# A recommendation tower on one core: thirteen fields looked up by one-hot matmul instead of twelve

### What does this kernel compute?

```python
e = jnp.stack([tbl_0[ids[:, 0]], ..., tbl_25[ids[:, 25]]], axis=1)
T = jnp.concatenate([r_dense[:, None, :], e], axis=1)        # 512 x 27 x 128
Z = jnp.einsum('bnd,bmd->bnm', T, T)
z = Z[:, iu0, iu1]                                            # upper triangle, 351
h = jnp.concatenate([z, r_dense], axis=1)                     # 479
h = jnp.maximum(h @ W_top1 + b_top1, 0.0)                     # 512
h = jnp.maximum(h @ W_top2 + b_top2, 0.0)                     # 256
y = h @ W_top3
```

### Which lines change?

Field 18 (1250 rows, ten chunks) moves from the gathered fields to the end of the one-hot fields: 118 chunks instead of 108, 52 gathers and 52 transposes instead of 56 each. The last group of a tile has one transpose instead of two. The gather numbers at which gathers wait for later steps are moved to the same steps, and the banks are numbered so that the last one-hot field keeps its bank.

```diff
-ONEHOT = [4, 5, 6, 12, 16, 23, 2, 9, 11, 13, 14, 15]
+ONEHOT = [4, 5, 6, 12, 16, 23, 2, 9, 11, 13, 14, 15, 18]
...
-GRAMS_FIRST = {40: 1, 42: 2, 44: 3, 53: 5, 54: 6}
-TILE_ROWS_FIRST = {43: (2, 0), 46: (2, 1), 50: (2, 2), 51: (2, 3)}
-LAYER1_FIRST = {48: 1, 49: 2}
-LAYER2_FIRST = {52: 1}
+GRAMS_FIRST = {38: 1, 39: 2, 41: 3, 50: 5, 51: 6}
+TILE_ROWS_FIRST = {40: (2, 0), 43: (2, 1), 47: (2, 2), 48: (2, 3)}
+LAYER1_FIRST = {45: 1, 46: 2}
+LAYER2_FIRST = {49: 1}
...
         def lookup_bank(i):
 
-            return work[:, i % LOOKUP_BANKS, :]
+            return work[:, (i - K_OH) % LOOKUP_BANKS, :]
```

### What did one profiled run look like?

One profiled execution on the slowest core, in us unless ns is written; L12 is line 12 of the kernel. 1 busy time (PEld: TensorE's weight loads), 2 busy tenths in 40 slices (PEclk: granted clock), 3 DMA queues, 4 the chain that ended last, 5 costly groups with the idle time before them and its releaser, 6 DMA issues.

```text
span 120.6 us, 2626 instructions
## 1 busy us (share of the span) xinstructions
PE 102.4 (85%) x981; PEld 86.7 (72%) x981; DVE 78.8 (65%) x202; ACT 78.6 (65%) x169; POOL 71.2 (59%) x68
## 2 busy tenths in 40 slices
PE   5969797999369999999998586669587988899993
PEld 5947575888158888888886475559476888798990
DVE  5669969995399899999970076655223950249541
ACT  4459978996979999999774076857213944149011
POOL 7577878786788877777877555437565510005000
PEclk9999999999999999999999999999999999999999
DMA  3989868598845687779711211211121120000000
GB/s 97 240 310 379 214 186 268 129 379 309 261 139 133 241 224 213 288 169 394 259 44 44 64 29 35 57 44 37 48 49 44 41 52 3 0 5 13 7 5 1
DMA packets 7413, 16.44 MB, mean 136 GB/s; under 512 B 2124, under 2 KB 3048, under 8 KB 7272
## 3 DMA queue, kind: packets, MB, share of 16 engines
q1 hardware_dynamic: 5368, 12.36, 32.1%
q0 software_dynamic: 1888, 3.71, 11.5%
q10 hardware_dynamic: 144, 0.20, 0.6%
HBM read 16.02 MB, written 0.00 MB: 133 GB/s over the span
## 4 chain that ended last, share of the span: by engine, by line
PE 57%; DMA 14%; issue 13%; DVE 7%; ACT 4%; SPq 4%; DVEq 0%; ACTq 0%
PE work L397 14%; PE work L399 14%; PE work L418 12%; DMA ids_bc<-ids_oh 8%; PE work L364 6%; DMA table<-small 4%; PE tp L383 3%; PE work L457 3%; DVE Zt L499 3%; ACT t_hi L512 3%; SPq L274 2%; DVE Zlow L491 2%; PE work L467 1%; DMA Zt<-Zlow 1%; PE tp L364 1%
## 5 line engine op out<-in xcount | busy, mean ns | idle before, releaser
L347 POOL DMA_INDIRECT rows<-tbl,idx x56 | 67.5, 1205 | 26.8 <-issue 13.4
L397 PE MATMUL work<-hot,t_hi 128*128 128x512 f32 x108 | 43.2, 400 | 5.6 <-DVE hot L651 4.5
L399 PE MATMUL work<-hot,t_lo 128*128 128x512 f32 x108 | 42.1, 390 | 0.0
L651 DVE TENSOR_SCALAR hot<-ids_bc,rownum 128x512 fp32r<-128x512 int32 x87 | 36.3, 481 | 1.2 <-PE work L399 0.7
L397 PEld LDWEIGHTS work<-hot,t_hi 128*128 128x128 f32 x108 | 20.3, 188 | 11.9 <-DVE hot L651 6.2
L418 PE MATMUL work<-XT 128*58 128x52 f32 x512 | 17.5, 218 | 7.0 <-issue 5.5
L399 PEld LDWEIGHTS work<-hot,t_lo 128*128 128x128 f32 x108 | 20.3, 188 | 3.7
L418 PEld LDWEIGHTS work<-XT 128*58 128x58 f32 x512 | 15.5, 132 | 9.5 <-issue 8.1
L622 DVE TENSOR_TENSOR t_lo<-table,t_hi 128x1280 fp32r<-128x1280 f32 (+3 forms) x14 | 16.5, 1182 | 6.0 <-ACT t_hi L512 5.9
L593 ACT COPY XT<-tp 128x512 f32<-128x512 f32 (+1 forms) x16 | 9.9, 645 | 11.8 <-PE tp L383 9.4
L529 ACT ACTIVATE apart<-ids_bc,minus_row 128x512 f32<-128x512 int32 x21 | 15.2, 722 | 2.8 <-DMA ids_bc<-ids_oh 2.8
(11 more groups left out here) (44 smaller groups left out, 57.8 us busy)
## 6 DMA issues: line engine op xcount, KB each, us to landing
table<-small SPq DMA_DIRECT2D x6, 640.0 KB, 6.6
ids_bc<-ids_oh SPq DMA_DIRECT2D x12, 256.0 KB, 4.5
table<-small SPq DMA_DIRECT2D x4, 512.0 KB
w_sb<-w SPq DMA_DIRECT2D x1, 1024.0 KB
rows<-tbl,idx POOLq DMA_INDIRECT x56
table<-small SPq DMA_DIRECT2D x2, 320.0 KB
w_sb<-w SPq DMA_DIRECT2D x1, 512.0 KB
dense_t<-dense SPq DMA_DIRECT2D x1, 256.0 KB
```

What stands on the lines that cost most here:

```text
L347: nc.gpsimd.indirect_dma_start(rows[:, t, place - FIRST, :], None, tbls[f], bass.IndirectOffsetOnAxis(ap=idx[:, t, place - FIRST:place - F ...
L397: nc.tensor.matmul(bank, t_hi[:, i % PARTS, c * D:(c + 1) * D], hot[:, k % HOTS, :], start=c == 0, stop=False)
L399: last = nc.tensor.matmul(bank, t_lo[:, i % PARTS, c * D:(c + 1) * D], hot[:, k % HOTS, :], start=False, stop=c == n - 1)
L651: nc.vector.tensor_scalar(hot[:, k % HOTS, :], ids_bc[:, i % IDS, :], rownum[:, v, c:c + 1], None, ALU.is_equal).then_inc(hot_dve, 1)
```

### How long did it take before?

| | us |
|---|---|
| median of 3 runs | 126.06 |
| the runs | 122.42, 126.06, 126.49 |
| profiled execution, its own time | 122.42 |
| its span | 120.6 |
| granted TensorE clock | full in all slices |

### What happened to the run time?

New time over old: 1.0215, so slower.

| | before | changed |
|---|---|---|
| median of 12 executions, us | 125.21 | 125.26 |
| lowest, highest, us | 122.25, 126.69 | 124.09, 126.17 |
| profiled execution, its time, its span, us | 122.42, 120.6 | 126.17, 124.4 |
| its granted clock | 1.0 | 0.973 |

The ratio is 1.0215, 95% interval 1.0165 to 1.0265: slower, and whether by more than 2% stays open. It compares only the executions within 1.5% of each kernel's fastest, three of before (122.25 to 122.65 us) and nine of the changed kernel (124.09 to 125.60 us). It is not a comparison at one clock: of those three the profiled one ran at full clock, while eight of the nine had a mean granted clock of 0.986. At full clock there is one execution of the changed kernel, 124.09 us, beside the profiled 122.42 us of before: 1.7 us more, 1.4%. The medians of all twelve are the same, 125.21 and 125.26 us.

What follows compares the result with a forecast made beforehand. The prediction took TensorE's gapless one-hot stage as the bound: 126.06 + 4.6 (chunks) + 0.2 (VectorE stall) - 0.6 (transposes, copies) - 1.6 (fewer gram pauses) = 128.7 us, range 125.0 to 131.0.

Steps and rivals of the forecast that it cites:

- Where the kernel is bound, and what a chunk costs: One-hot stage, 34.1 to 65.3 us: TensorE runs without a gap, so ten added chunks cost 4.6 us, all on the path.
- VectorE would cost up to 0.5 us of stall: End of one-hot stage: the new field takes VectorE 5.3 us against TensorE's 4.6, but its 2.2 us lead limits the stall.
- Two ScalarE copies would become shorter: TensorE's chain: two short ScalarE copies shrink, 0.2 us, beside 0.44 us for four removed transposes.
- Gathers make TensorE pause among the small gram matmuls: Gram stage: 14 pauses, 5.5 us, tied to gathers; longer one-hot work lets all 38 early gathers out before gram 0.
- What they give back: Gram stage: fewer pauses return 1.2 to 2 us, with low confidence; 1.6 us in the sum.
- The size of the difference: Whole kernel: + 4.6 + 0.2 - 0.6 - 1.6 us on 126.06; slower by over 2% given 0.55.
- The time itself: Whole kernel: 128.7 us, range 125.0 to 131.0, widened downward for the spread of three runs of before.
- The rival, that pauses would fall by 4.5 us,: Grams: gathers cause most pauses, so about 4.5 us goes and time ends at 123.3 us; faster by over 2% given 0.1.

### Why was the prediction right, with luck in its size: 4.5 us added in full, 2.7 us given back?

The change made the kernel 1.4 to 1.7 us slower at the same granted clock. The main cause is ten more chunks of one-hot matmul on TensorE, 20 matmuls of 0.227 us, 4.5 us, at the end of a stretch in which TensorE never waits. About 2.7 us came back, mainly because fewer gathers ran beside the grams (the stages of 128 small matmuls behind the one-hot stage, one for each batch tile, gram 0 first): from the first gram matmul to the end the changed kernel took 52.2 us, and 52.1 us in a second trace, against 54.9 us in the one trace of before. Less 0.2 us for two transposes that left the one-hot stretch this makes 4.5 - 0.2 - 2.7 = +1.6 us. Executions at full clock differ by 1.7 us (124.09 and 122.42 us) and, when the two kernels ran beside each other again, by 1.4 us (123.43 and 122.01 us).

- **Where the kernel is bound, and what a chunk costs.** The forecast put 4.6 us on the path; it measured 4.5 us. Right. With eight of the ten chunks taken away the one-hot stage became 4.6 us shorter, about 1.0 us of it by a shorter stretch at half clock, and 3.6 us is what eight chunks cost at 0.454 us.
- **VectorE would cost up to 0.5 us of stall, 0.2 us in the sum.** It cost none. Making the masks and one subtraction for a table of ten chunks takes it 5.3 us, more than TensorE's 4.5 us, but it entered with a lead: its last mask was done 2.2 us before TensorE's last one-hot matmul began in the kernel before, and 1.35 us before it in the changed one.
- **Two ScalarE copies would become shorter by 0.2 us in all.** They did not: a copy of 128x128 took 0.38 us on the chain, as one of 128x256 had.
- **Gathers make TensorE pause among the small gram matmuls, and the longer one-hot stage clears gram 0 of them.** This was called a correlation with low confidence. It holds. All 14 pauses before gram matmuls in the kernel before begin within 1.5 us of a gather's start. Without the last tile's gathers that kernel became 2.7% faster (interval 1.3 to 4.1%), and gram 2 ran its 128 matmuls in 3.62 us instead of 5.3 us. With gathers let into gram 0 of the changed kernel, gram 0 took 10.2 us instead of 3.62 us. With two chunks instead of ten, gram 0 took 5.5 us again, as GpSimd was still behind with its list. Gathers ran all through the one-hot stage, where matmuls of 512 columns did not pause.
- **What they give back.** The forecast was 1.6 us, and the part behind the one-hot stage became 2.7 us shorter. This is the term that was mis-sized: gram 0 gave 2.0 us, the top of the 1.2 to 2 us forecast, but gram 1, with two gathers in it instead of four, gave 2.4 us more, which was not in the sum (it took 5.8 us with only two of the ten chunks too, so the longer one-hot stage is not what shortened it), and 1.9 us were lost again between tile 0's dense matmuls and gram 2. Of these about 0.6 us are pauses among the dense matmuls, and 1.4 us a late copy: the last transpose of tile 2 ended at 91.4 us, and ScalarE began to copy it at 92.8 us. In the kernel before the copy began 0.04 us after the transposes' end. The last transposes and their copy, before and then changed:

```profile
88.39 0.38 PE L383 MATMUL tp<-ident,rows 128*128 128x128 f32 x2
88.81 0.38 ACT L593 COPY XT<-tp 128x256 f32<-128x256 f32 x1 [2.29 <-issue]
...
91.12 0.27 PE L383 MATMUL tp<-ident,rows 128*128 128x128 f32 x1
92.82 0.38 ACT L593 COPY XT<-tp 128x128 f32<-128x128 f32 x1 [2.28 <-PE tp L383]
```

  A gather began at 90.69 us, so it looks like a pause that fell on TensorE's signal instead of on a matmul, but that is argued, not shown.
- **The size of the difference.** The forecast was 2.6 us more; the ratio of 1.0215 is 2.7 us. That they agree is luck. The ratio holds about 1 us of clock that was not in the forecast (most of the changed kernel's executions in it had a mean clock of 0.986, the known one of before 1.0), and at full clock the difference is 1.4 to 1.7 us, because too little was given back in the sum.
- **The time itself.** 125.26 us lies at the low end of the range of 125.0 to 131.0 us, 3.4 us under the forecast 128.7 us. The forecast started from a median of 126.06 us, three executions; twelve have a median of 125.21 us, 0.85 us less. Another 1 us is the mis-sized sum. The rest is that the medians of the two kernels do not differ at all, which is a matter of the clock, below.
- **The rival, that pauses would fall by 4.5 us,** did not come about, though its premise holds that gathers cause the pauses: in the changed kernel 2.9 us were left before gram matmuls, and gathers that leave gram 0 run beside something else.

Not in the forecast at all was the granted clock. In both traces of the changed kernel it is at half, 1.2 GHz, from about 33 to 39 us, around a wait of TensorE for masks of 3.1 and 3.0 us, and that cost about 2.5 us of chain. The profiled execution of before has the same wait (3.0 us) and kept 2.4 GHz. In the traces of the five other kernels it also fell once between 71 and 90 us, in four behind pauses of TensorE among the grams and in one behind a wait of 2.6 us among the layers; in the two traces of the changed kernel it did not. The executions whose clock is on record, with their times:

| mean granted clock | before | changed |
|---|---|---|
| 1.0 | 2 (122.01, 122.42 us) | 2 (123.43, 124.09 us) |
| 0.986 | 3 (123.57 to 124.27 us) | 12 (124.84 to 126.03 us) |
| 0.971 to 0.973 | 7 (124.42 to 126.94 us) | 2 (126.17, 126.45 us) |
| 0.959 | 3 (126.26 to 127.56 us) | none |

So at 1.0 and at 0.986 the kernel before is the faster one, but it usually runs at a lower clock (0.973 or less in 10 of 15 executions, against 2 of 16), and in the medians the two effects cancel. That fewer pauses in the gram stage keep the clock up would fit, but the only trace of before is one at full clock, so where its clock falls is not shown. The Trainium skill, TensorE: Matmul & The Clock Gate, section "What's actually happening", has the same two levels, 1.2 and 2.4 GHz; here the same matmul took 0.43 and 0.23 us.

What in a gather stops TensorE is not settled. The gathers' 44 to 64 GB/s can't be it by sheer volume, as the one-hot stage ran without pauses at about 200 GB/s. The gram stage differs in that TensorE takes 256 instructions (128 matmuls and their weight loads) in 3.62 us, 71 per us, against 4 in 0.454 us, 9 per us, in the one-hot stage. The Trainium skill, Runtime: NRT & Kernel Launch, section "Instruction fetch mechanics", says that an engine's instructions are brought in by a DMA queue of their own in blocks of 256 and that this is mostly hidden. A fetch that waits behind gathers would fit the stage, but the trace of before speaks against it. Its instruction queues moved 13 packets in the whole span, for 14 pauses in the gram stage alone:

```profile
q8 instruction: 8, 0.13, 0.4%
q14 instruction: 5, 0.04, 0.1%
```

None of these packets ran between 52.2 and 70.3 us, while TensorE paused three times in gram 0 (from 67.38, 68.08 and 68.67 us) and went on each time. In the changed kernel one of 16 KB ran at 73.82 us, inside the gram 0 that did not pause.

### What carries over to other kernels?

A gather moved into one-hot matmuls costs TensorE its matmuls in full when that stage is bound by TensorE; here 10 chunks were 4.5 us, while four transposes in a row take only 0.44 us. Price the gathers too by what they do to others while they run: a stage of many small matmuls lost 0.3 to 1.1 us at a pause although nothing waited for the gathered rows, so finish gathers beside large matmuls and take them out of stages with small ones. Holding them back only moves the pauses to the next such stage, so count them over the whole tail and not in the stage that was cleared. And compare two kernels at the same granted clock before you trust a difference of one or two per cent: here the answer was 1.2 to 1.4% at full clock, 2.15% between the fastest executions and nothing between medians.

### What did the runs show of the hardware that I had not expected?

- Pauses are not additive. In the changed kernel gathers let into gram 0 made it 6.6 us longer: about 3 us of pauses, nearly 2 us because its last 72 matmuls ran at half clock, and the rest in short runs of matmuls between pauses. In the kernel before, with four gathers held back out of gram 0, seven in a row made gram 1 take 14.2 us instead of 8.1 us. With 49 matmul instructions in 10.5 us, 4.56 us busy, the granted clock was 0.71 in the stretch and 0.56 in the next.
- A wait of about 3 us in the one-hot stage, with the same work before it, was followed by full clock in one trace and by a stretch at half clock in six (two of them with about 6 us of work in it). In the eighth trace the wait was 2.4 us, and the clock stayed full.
-=-=-=-=-
*TASK REQUIREMENTS:*
When a line of the data holds the string "xcount", pick it out and copy it.

*ANSWER TO THIS TASK:*
## 5 line engine op out<-in xcount | busy, mean ns | idle before, releaser
## 6 DMA issues: line engine op xcount, KB each, us to landing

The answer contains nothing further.